Étude et clonage d'une mutation conferant la résistance au vanadate à la H⁺-ATPpase plasmique de Saccharomyces cerevisiae
Institution:
Paris 11Disciplines:
Directors:
Abstract EN:
The plasma membrane H⁺-ATPase from fungi and plants are very similar. Their structure and mechanism are very close to reticulum sarcoplasmic Ca²⁺-ATPase and plasma membrane Na⁺/K⁺-ATPase from mammalien cells. Kinetic studies show that vanadate gives an hyperbolic inhibition of the ATPase activity. Physiologie studies of the ATPase specific activity during growth on glucose point out a decrease of the enzyme activity at the end of exponential growth. This decrease does not modify the kinetic parameters (Km for MgATP, I 50 for vanadate), and seems to be due to a regulation of the active enzyme amount. The pmal mutation confers to the S. Cerevisiae plasma membrane ATPase an in vitro vanadate resistance and an in vivo ethidium bromide resistance. This phenotype exists at every growth state in a glucose medium.
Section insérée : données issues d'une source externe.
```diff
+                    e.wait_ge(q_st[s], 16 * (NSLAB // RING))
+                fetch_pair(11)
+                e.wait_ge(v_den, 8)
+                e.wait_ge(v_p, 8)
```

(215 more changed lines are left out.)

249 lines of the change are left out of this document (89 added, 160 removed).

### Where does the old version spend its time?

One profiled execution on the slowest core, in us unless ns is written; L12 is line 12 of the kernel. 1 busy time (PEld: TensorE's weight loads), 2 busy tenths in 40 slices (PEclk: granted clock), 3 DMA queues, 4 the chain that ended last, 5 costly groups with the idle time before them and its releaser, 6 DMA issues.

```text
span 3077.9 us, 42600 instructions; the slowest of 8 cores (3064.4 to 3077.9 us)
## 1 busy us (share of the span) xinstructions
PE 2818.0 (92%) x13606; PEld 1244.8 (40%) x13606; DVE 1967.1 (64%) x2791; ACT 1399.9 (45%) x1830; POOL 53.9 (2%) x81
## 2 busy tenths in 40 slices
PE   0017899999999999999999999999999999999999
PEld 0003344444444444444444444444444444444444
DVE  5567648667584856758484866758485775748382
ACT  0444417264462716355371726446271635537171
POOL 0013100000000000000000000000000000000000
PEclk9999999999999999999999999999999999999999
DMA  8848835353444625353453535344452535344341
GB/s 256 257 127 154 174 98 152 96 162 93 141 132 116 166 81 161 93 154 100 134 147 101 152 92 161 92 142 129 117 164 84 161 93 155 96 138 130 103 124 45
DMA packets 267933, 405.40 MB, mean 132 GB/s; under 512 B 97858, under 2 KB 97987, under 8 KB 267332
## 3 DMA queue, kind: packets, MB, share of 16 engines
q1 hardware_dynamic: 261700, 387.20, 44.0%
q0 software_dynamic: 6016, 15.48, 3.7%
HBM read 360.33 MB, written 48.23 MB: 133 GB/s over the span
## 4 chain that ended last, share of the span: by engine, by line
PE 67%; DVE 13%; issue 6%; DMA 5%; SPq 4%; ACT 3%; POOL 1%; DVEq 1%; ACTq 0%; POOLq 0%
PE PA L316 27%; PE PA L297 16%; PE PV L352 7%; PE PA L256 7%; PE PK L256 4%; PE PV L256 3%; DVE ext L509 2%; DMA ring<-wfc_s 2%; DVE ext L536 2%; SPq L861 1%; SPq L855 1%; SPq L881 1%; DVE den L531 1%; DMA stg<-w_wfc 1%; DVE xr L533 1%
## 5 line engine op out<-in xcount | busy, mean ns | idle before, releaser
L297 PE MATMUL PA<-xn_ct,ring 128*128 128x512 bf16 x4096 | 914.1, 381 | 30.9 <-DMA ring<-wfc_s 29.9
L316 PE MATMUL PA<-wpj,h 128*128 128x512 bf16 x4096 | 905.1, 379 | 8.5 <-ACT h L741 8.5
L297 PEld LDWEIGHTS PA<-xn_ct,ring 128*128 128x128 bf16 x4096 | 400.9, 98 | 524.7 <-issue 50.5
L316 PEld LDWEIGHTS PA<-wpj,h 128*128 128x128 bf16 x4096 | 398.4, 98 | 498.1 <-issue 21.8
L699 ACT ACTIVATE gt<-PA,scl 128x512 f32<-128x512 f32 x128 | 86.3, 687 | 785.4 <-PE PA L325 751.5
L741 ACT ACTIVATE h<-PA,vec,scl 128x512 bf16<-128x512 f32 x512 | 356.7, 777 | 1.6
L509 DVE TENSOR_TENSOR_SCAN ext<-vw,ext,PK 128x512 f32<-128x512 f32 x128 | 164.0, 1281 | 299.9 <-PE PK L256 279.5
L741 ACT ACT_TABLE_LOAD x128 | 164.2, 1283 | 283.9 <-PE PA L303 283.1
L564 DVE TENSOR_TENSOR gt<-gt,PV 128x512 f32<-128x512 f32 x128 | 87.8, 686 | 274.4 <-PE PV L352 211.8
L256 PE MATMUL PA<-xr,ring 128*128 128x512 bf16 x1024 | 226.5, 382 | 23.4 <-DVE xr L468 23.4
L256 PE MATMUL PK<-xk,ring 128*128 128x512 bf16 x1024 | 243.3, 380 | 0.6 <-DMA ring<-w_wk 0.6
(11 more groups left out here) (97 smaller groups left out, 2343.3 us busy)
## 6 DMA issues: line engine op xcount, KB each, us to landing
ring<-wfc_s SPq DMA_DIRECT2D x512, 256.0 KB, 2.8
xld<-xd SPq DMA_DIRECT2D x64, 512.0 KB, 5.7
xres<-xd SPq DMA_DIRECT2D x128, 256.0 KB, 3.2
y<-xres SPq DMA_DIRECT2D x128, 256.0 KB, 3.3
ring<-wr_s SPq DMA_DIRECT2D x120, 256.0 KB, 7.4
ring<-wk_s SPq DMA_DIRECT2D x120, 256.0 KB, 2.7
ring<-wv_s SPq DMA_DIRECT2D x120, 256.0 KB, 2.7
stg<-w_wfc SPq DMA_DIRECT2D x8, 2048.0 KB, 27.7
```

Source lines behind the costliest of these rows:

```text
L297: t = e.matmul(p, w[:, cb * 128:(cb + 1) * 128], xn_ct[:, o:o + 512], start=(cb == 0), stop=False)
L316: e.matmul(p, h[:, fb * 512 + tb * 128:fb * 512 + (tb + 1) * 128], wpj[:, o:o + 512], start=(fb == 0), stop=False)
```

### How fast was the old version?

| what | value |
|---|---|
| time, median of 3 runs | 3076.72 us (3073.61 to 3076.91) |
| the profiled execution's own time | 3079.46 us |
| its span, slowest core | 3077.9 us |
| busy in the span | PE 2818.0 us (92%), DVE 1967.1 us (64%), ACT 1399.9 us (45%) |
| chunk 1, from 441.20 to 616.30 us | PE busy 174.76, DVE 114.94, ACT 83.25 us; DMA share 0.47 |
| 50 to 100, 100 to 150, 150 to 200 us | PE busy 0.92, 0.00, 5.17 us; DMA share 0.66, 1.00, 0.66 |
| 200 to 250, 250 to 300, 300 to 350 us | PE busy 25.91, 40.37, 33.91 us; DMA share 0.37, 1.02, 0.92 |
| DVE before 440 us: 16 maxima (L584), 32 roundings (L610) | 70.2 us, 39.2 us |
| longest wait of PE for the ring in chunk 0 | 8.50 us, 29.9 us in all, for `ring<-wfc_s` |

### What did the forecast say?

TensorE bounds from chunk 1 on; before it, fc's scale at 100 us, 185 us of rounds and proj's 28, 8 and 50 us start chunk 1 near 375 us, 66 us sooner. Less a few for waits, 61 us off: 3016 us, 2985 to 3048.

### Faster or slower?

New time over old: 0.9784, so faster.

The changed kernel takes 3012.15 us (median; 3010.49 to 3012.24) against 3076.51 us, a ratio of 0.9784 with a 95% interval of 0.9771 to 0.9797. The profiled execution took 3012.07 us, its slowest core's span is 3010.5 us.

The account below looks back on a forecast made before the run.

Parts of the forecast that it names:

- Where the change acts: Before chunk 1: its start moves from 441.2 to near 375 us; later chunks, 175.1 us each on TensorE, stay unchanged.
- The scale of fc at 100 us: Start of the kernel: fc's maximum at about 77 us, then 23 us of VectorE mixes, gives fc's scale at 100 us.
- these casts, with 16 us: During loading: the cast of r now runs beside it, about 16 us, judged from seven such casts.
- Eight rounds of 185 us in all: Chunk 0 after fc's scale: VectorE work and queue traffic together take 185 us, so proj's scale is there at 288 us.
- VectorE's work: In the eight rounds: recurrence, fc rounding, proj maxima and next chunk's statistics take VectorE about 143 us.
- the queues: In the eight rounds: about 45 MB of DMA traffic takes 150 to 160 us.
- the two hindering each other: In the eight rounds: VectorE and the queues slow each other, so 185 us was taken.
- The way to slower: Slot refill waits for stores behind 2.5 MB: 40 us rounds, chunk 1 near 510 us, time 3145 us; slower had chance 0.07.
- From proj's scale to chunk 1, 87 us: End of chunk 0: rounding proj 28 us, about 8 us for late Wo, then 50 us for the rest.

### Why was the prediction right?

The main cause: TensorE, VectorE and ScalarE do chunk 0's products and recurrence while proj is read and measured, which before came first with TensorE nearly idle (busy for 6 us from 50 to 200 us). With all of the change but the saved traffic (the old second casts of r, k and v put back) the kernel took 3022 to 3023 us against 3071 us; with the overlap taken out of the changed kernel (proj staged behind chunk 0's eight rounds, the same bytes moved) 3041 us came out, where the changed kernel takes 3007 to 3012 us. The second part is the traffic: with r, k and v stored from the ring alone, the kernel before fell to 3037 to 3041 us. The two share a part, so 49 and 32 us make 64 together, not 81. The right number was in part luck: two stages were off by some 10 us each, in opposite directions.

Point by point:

The difference between in vivo phenotype of wild type and mutant strains allows a first screen which decreases the clone number to be tested for in vitro vanadate effect. Complementation experiments give Pma⁺ transformants, but this phenotype is very stable in every case. Such a stability indicates a complementation after integration of DNA fragments. This integration localisation on chromosome VII displays two different loci : the structural gene (PMA1) and the second one linked to PMA1 at 19 CM. The plasmids restriction maps indicate that the mutation is located in the protein carboxy end. The primary structure analysis enables us to pos tulate a potential vanadate site in this part of the plasma membrane ATPase.
Abstract FR:
La membrane plasmique des champignons et des plantes contient une H⁺-ATPase dont la structure et le mécanisme ressemblent fortement aux Ca²⁺-ATPases du reticulum sarcoplasmique et à la Na⁺/K⁺-ATPase des membranes plasmiques des cellules des mammifères. Des études de cinétique ont montré que le vanadate inhibe l'ATPase plasmique de Saccharomyces cerevisiae selon un mode hyperbolique. Des études physiologiques ont révélé une diminution de l'activité de l'enzyme en fin de croissance exponentielle en milieu riche glucosé. Cette diminution d'activité n'affecte que l'activité de l'enzyme et non ses caractéristiques cinétiques (Km pour le MgATP, I 50 pour le vanadate,. . . ). Elle devrait correspondre à une régulation de la quantité d'enzyme active. La mutation pmal confère à la H+-ATPase plasmique de S. Cerevisiae la résistance in vitro au vanadate. Cette résistance s'exprime à tous les stades de la croissance en milieu riche glucosé. L'analyse des phénotypes de résistance des souches sauvage et mutante à certains inhibiteurs alcalins hydrophobes, tels que le bromure d'éthidium et les diguanidines, a permis de mettre au point un premier crible de sélection in vivo pour le clonage par complémentation du gène PMA 1. Cette première étape permet de réduire considérablement le nombre de transformants à examiner in vitro pour la sensibilité au vanadate de leur activité ATPasique. Des expériences de complémentation fonctionnelle ont permis d'obtenir des colonies présentant le phénotype Pma⁺. Ce phénotype s'est révélé très stable pour tous les clones étudiés suggérant une complémentation après intégration des fragments d'ADN clonés. La localisation des fragments intégrés sur le chromosome VII a permis de définir deux loci : l'un correspondant au gène de structure (PMA1) et le deuxième étant situé à 19 CM de PMA 1. L'étude de la carte de restriction des fragments capables de complémenter la mutation pmal par intégration à son locus permet de situer cette dernière dans la partie carboxy terminale de la protéine codée par le gène de structure de l'ATPase. Les sites potentiels d'action du vanadate ont été analysés par l'étude de la séquence du gène de la H⁺-ATPase.